There were also a few sequels to this, including I Still Know What You Did Last Summer, which really should have been “I know what you did two summers ago” if you want to get pedantic about it, and has Jack Black in a small role as a stoned resort guy. There was also also a straight-to-DVD sequel, I’ll Always Know What You Did Last Summer, which actually sounds more like a romantic comedy, kind of.
And there are plans for a reboot/reimagining in the next few years, because like in this movie, nothing stays gone forever. Apparently, it’ll invent an entirely new mythology that has nothing to do with the book or the first film, because you can get a lot of mileage out of post-summer blackmail and stalking12.
Ironically, this tale of terrible, terrible consequences for “Don’t!” behavior has…turned out pretty well for many people. The least of which is…people still have a good time watching it.
So sit back for winding roads, yelling at the sky, and the third or fourth most evil fisherman in all of fiction.
And remember…DON’T take your eyes off the road when you drive home afterward.
No real extra content, but Grammerly keeps veering me away from using “a lot of” these days and so I cringe when I see I used that term.
The audience seemed kind of horrified these were actual books for young people, which I found gratifying.
Eerie coincidence: They finally cracked the case a few weeks ago, further inspiring me to write this up.
https://www.rollingstone.com/culture/culture-news/murder-lois-duncan-kaitlyn-arquette-1217608/
Duncan herself did not care for it, something I only recently found out. According to a piece on Jezebel: “The young adult author Lois Duncan famously hated the 1997 adaptation of her 1973 novel I Know What You Did Last Summer for commodifying death (her daughter had been murdered eight years before the release of the movie, so this was a particularly personal matter to her). Among her many critiques she shared in the press (in a mini-tour she underwent at the time of the movie’s release in attempt to publicize her daughter’s unsolved murder), she told the Daily Press of Newport News, Virginia, “There are no parents mourning, no one crying.”
https://jezebel.com/the-gross-hypocrisy-of-halloween-kills-1847862880
Oh wait, found the original interview through another review of the show: https://web.archive.org/web/20160719055942/http://www.absolutewrite.com/specialty_writing/lois_duncan.htm
I googled it, but there are a lot of — DAMMIT, I mean, “many” short films by that name and I doubt anyone was going to click anyway.

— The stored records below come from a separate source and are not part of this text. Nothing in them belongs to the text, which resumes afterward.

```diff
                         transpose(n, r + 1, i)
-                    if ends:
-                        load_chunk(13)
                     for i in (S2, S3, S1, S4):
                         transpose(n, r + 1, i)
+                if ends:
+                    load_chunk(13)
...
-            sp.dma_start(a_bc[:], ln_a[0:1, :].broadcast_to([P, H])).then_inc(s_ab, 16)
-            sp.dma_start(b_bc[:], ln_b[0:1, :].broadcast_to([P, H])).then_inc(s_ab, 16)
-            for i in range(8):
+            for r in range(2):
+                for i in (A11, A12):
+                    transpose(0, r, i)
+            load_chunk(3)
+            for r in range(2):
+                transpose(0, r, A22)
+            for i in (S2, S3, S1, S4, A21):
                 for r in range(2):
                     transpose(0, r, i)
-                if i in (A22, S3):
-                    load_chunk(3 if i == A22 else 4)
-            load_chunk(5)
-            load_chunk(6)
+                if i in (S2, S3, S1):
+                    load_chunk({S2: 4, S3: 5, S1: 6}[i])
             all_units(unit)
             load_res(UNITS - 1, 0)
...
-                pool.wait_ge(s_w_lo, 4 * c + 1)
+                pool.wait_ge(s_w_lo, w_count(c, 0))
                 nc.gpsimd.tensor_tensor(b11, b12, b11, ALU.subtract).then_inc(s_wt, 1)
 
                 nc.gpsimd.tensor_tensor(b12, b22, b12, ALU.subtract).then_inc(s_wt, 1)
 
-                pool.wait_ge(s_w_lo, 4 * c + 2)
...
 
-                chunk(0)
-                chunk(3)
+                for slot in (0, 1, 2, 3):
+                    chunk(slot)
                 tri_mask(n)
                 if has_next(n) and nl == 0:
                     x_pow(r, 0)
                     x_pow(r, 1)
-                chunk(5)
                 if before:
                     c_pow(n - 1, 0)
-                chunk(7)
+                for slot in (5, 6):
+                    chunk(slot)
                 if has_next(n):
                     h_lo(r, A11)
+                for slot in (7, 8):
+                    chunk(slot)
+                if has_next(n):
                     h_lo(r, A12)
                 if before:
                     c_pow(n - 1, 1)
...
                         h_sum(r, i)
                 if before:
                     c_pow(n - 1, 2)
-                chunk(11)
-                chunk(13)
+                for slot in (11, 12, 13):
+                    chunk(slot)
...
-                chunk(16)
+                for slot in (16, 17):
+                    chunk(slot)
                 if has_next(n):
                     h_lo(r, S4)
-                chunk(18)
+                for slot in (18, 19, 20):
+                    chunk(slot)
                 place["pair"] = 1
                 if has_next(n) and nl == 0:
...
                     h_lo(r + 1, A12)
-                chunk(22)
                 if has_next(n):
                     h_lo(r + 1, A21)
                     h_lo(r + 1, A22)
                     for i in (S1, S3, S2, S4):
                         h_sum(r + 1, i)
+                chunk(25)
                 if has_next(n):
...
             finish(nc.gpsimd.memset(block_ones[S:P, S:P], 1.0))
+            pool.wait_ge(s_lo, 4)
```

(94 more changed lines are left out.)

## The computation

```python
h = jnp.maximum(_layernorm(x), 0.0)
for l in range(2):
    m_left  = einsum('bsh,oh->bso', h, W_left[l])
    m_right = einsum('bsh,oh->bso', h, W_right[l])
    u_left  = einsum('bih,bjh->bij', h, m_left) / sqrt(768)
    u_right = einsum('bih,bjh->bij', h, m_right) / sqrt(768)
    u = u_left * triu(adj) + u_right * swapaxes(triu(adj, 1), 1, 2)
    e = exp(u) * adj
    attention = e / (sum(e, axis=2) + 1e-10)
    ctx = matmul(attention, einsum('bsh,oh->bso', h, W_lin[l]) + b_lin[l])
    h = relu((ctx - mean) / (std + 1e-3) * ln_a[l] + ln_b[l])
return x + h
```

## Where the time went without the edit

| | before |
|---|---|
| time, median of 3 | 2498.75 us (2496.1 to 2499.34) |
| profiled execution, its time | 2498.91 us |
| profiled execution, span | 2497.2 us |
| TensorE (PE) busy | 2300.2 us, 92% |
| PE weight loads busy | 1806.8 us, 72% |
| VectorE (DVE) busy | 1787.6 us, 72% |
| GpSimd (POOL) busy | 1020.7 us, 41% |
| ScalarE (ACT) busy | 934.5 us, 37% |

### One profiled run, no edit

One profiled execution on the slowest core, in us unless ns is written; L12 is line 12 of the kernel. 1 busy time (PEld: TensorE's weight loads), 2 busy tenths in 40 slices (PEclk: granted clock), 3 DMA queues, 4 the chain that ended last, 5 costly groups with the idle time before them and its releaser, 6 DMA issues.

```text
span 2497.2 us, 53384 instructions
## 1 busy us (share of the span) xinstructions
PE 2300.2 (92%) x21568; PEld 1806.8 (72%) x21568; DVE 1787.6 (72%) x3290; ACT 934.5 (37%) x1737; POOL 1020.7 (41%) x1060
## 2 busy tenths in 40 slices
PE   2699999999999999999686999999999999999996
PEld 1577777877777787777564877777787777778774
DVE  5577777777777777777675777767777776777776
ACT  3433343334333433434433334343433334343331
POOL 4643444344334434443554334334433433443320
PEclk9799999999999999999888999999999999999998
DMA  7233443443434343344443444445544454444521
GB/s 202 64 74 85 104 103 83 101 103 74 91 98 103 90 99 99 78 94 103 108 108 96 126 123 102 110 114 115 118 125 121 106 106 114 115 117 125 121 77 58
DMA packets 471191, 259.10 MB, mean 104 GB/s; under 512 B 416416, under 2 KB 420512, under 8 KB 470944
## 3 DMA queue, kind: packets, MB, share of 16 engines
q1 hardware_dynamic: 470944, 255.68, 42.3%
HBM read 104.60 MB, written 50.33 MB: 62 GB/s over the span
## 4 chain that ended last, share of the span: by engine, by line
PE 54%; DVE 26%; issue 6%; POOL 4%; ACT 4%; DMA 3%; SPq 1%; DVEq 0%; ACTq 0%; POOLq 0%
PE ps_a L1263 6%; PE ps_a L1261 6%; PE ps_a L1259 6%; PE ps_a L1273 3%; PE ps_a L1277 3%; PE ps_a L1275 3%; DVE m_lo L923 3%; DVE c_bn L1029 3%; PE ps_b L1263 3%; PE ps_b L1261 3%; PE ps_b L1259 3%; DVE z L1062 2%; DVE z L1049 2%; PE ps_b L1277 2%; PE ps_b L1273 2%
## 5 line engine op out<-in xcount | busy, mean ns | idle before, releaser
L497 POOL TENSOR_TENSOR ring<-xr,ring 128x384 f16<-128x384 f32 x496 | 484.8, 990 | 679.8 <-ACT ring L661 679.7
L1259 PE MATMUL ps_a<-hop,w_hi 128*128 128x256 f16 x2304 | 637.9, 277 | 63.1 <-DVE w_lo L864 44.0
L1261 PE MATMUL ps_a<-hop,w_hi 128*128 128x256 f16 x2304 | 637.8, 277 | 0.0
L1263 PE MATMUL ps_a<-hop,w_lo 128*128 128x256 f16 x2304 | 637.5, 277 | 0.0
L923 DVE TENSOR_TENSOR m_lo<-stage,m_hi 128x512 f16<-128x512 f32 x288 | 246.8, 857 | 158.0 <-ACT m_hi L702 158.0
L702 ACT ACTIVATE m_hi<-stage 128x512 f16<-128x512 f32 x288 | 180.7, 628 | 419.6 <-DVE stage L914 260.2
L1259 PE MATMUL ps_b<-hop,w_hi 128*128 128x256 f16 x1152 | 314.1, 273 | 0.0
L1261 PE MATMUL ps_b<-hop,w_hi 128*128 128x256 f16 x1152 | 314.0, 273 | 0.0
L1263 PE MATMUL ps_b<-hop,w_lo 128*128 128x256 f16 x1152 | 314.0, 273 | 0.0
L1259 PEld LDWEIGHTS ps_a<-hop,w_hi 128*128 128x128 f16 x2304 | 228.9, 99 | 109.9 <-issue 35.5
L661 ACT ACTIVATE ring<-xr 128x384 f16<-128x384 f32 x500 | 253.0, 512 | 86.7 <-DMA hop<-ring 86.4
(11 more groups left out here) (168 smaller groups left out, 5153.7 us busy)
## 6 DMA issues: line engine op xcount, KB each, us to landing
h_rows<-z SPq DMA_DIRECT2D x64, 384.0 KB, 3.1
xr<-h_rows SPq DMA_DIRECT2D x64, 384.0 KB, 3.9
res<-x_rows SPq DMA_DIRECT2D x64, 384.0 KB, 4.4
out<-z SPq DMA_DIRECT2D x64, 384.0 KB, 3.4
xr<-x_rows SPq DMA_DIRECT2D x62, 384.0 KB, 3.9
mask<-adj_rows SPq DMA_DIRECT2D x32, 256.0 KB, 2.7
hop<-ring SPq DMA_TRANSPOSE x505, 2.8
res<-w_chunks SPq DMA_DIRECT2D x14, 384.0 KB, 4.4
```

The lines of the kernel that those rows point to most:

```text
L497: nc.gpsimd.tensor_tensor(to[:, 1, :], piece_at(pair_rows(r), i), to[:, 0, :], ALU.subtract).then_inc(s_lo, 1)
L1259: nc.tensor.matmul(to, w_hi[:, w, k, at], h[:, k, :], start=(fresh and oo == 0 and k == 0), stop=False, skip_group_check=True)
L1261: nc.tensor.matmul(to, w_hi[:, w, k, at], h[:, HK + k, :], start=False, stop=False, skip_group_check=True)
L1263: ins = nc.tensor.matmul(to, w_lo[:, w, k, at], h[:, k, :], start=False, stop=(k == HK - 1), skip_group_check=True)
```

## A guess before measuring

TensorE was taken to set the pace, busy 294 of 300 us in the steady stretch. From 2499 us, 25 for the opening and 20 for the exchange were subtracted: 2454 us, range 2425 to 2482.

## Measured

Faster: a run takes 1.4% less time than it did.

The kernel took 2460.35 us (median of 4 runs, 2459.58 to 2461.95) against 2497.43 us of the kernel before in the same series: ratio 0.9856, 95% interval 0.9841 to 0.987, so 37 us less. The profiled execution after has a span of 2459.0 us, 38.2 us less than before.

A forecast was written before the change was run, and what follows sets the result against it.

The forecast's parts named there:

The college students in the audience showed absolutely no recognition of this band and were very confused when I mentioned it.
See previous note.
I have no idea what I was referring to here. It wasn’t Matt Lauer, because that was the TODAY show. Something controversial happened on GMA in 2017? Let me google “Good Morning America 2017 Controversy”….oh, it was a completely different set of harassment accusations. Wow, showbiz sucks. https://www.vanityfair.com/news/2021/08/abc-news-stars-get-swept-up-in-lawsuit-fallout
I don’t remember it either.
I realize Heche herself made fun of it by titling her memoir CALL ME CRAZY, but I feel uncomfortable that I used a bout with mental illness as a punchline of sorts there.
And Joss Whedon turned out to be a serial harasser. I remember reading that story about the wedding gift on I think it was Comic Book Resources, but damned if I can find it now in a Google.
Yep, the new Amazon series, which I don’t plan to watch.
Anyway! Hope y'all enjoyed, and may or may not do other Halloween-adjacent stuff closer to Halloween.